2.5k Views Asked by At

Is there any way to use GNU Coreutils sort with 64bit numbers stored in binary file? If file wasn't binary then sort -n is the solution, but I didn't find any options to use it with binary data.

File is quite large (~100GB) and if it is possible I don't want to make its' text (non-binary) copy.

Sample of data:

$ xxd file 00292e0: 4036 1eb7 6888 d319 de6b 7402 9ca9 f116 @6..h....kt..... 00292f0: db68 7f05 199f 9d36 cf01 cb28 e49f 1116 .h.....6...(.... 0029300: 0c7c 8b55 2963 ef0c 277a f2b0 38d7 2b19 .|.U)c..'z..8.+. 0029310: c83b 2614 4327 d838 820c 1bb8 444f 1731 .;&.C'.8....DO.1 0029320: 1695 cab3 cd12 092a 0691 d7e4 5fcc b01d .......*...._... 0029330: b12b 7c1b a209 7c1c 568a 125c 541c d334 .+|...|.V..\T..4 0029340: 09a3 ecbc 8370 e205 9265 7759 a378 4e2f .....p...ewY.xN/

2

There are 2 best solutions below

0
On

sort(1) will not help you here. For a small file it could be possible to split your file into lines and feed it to sort(1), but not for 100G file of course.

The answer to this question on Serverfault has a link of the tool written for solving exactly your task. You can check the github project there (it seems to be written in Go so you will need to install a compiler if you decide to use it).

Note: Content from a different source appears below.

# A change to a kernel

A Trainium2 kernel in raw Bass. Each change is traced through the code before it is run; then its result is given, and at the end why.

Quick googling does not find any other popular tool for this task written on some more popular language (and it surprises me a bit as the task itself is just a merge sort that thousands of students implement each year on their CS courses, but that's an off-topic).

2
On

The bsort utility does this.

It is a lightning fast inplace radix sort written in C. One of the test cases for its development was a 100Gb file on a machine with 16Gb ram - took about 22 seconds or so to sort.